The DOC is “easy pickings” when it comes to diverting resources, Brandes said. “The wardens get hand-me-downs from the hand-me-down vehicles” from other state agencies.
Also, the DOC cannot retain corrections officers, who it pays to train at the state’s law enforcement academy, the same as sheriff’s deputies and police officers
“The average corrections officer has two years’ experience, sergeants three to four, captains five to six,” Brandes said, noting many eventually get hired by sheriffs as deputies for a “$6,000 to $10,000” boost in salary.
It’s a good deal for sheriff’s departments and police agencies because the DOC paid for the training, but a bad deal for the corrections department and taxpayers, he said.
Virtually all the prisons have undermanned medical staffs. “Much of the money is going for healthcare to older inmates,” Brandes said. Yet the DOC is in danger of not meeting federal guidelines for mental health, Hepatitis C and ADA compliance, among other standards of care requirements. CCF’s medical staff “didn’t have the money to do hernia surgeries.”
Because of sustained decreases in crime rates over the last decade, the DOC is “seeing the intake of inmates leveling off, but the lengths of sentences are going up,” Brandes said.
The number of prison inmates per 100,000 Florida residents dipped to 461.9 in 2017 after peaking at 543.7 in 2009. As of July 1, there were 96,313 inmates in state prisons, down from 100,050 in 2014.
“While in the short term we have a money problem, without sentencing reform, diversion options and a commitment to education and transition, we will soon find a DOC in crisis,” Brandes said.
During the in the 2019 legislative session, Brandes wants to address more than 100 mandatory minimums sentencing requirements in state law as one tactic to keep drug offenders, in particular, out of prison and reduce costs to taxpayers.
Brandes’ aim is to trim the prison population by about 10,000, to 86,000, through more diversion programs like drug courts, beefing up transition programs such as halfway houses, and finding alternatives to incarceration and probation.
An October study by Urban Institute concluded that Florida could reduce its prison population by 3 percent — 2,700 fewer inmates — by 2025 merely by reclassifying drug possession as a misdemeanor rather than, in many cases, a felony.
Brandes said he is spearheading a “coalition by the second week of January and we are going to be educating the Senate.” That education will include a “road trip — it won’t be just one facility, but many.
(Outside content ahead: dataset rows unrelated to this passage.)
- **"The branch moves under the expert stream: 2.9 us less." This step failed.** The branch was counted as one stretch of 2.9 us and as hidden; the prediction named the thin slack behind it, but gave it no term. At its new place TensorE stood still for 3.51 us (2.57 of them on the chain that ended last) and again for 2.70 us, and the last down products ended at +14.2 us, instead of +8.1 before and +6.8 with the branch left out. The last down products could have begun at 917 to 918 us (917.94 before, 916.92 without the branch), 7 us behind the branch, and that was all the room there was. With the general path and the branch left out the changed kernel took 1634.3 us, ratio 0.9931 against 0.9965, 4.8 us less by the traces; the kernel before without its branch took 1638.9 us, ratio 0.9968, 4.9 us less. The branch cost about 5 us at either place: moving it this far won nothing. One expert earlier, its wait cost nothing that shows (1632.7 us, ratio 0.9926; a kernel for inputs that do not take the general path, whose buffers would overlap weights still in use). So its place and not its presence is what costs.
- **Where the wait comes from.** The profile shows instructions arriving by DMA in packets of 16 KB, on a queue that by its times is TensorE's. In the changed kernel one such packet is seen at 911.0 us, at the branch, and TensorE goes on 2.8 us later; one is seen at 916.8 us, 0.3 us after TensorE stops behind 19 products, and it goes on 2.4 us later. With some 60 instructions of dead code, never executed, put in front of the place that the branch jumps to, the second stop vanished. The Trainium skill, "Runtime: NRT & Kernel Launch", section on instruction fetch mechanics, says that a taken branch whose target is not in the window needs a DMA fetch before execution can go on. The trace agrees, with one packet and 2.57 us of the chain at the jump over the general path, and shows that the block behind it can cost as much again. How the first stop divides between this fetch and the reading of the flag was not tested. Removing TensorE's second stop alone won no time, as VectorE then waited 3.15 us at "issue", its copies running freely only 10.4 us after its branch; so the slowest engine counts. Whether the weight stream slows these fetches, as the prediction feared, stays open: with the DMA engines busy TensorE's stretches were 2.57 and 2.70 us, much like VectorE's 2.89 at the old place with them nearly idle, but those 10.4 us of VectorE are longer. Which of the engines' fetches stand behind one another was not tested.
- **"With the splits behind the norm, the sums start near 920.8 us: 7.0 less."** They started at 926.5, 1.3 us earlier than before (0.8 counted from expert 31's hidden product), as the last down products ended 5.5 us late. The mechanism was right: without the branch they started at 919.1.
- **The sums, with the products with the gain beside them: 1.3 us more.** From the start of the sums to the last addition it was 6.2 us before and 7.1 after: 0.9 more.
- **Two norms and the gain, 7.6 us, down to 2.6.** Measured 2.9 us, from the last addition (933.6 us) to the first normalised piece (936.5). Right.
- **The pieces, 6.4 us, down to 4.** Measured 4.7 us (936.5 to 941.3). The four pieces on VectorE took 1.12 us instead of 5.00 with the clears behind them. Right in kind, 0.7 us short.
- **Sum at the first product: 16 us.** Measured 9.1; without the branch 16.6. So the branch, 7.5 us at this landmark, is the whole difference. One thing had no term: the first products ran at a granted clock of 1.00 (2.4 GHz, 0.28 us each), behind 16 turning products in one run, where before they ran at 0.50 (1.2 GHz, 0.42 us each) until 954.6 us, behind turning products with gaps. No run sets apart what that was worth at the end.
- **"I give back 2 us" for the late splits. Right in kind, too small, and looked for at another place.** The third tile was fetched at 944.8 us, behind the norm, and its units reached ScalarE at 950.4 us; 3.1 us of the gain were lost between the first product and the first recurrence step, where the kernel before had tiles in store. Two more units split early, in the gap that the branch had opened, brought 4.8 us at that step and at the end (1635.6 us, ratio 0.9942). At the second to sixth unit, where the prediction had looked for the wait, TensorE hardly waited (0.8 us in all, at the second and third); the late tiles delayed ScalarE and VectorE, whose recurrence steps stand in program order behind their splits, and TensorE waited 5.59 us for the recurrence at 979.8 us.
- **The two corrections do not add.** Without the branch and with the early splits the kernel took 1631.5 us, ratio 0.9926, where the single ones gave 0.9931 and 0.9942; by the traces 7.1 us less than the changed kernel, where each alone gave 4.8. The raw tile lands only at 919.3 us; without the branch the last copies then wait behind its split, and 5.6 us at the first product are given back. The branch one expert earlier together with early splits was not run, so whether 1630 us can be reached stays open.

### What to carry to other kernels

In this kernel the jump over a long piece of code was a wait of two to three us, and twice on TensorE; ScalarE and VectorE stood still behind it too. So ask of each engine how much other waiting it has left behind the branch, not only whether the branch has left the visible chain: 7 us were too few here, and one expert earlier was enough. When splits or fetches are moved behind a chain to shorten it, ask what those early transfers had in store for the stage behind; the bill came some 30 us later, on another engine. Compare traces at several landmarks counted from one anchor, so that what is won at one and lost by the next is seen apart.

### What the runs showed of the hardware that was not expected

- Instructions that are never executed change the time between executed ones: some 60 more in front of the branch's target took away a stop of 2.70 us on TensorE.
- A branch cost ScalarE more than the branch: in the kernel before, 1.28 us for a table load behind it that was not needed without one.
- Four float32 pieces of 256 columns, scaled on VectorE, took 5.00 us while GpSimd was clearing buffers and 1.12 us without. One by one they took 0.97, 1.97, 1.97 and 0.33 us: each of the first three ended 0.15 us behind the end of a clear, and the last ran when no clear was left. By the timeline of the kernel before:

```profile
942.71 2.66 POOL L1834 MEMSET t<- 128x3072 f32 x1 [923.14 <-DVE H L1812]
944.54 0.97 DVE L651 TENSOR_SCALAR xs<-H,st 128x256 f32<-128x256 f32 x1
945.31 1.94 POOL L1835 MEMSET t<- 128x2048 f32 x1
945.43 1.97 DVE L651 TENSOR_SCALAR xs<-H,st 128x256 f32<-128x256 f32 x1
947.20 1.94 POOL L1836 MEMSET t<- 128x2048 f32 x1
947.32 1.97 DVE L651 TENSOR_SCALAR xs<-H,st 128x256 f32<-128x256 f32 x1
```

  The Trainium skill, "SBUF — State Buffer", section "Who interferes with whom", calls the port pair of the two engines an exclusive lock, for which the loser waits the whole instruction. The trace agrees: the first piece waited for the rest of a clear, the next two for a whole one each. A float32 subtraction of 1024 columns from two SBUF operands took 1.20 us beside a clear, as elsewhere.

I want people to see what I am seeing.”
He said “wardens want to do more, but they don’t have the” support of the Legislature, noting he hopes to convince “wardens to come to Tallahassee and meet with the Legislature as an organized group.”
“I don’t know if that has ever happened,” Brandes said.
He has “grave concerns” that if lawmakers don’t address these deficiencies now, the federal courts will do so by consent order in response to lawsuits.
“The Legislature is at a pivotal time. We have a couple of years to make bold reforms before we lose control” to federal court rulings, he said. “The bottom line is that the Florida Legislature must enact bold reforms this session in order to address the structural failures caused by years of deferred action.”
Citing “Stein’s Law,” Brandes added, ”’If something cannot be sustained, it will stop.’ I am raising the flag — the Department of Corrections is on an unsustainable path.”
John Haughey is a Watchdog.org contributor.
A version of this article previously appeared on the Watchdog.org website under the headline, “Florida seen as ‘one federal judge away from losing control’ of its prison system.”